The most popular model to assess the trauma severity is the injury severity score (ISS), which pertains to the sum of the squares of the three highest AIS scores2. Similarly, the new ISS (NISS), which is designated to replace the ISS, pertains to the squares of the three highest AIS scores regardless of the body region3,4,5. Using the ISS and NISS, mortality has been predicted based on a certain score; however, the associated mortality prediction accuracy is low for patients with multiple injuries in different areas6,7.

As a more complex combination model including the physiological status, the trauma and ISS (TRISS) has been widely used8. In addition, other combination models, such as A Severity Characterization of Trauma (ASCOT)9, the Harborview Assessment for Risk of Mortality (HARM)10, the Trauma Risk Adjustment Model (TRAM)11, and the Kampala Trauma Score (KTS)12 were developed. However, these scoring systems are overly complex to be applied in actual practice. Thus, the anatomic injury scoring systems based on ISS and NISS are still widely used despite their low prediction accuracy, and it is necessary to develop a simple and accurate prediction method.

Recently, artificial intelligence (AI) technologies have been applied in various medical domains to predict the patients’ outcome with a high accuracy13,14,15. However, in the trauma field, an effective AI prediction model has not been established yet. Therefore, this study was aimed at developing an AI model to accurately predict mortality as an alternative to ISS and NISS.

Methods

Patients and datasets

This study was approved by the four institutional review boards of Wonkwang University Hospital (WKUH), Chonnam National University Hospital (CNUH), Wonju Severance Christian Hospital (WSCH), and Gachon University Gil Hospital (GUGH). Informed consent was waived. All methods were performed in accordance with the relevant guidelines and regulations. These four hospitals include the regional trauma centers of South Korea, corresponding to the level-1 trauma centers in the United States. In each regional trauma center, three or more dedicated trauma coordinators and surgeons review the medical records of the trauma patients to be input to the Korean trauma data bank (KTDB). To be registered in the KTDB as a trauma patient, the following eligibility criteria must be satisfied: (1) discharged with hopelessness, died in the trauma bay, or transferred to other hospitals, and (2) admitted in a trauma center16. However, among the patients satisfying the above conditions, patients with only a superficial injury, first-degree burn and corrosive injury, frostbite, or intoxications are not registered in the KTDB. For this study, we considered the following inclusion criteria: (1) trauma patients registered in the KTDB, (2) adult patients aged over 19, (3) patients who stayed more than 6 h in the trauma center.

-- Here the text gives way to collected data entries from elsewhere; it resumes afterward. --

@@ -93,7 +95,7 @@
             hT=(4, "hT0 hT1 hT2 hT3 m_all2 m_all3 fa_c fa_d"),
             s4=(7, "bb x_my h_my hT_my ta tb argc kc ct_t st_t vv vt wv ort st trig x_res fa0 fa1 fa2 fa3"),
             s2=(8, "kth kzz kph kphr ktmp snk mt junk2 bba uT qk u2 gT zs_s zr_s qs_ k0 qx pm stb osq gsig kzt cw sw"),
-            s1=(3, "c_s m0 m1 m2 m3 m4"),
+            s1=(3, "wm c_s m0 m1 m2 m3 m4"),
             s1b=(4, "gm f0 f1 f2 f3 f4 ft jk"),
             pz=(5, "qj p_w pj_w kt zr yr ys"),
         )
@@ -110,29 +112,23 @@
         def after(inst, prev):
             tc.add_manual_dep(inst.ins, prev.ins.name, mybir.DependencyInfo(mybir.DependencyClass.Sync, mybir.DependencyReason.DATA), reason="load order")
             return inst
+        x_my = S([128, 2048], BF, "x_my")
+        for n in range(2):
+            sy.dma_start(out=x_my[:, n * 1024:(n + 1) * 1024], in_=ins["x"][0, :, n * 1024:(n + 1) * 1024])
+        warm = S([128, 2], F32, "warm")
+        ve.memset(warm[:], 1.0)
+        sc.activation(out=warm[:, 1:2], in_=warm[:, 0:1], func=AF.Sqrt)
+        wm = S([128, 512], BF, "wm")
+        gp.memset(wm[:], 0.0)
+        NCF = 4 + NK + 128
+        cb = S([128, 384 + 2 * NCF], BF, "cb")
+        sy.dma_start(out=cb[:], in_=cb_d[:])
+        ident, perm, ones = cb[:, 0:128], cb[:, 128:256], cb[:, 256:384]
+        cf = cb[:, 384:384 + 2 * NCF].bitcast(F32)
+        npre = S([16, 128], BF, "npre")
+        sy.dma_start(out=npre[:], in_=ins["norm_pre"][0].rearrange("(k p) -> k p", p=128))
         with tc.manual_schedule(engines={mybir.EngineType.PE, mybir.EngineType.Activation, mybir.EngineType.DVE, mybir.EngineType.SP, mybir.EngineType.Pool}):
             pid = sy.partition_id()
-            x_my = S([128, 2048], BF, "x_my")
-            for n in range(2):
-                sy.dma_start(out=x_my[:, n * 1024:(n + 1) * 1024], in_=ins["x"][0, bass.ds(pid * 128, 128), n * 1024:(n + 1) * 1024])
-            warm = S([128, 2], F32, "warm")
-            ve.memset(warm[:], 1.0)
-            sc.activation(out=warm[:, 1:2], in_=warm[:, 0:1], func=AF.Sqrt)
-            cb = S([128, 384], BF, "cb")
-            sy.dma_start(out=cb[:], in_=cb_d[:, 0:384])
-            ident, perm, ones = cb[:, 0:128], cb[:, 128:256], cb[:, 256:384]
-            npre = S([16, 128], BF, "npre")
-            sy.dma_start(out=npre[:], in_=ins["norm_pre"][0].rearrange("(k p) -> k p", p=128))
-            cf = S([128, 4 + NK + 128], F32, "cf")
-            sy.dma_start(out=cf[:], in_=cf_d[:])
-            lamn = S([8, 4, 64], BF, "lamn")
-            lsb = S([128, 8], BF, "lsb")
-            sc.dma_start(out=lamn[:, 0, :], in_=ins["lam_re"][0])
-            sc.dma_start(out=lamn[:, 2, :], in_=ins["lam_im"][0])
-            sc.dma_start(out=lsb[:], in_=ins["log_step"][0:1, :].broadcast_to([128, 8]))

In the KTDB, the AIS 2005—Update 2008 data of 42,933 patients17 registered in four trauma centers (WKUH [from Jan 2017 to Dec 2019], CNUH [from Jan 2014 to Dec 2019], WSCH [from Jan 2014 to Dec 2019], and GUGH [from Jan 2014 to Dec 2019]) are available. We excluded the data of patients aged less than 19 (n = 4562) or those who spent less than 6 h in the hospital (n = 648). The patient information, including age, gender and the AIS scores, is summarized in Table 1. Among the included 37,762 patients, 36,493 (96.6%) survived (average age: 57.0 ± 17.80) and 1269 (3.4%) deceased (average age: 64.66 ± 16.42). More details of the age and gender according to the four trauma centers are summarized in Supplementary Table 1.

Table 1 Patient information of age, gender, and the AIS scores (0–6) for six body regions: head/neck, face, thorax, abdomen, extremity, and external, according to the survived and deceased groups.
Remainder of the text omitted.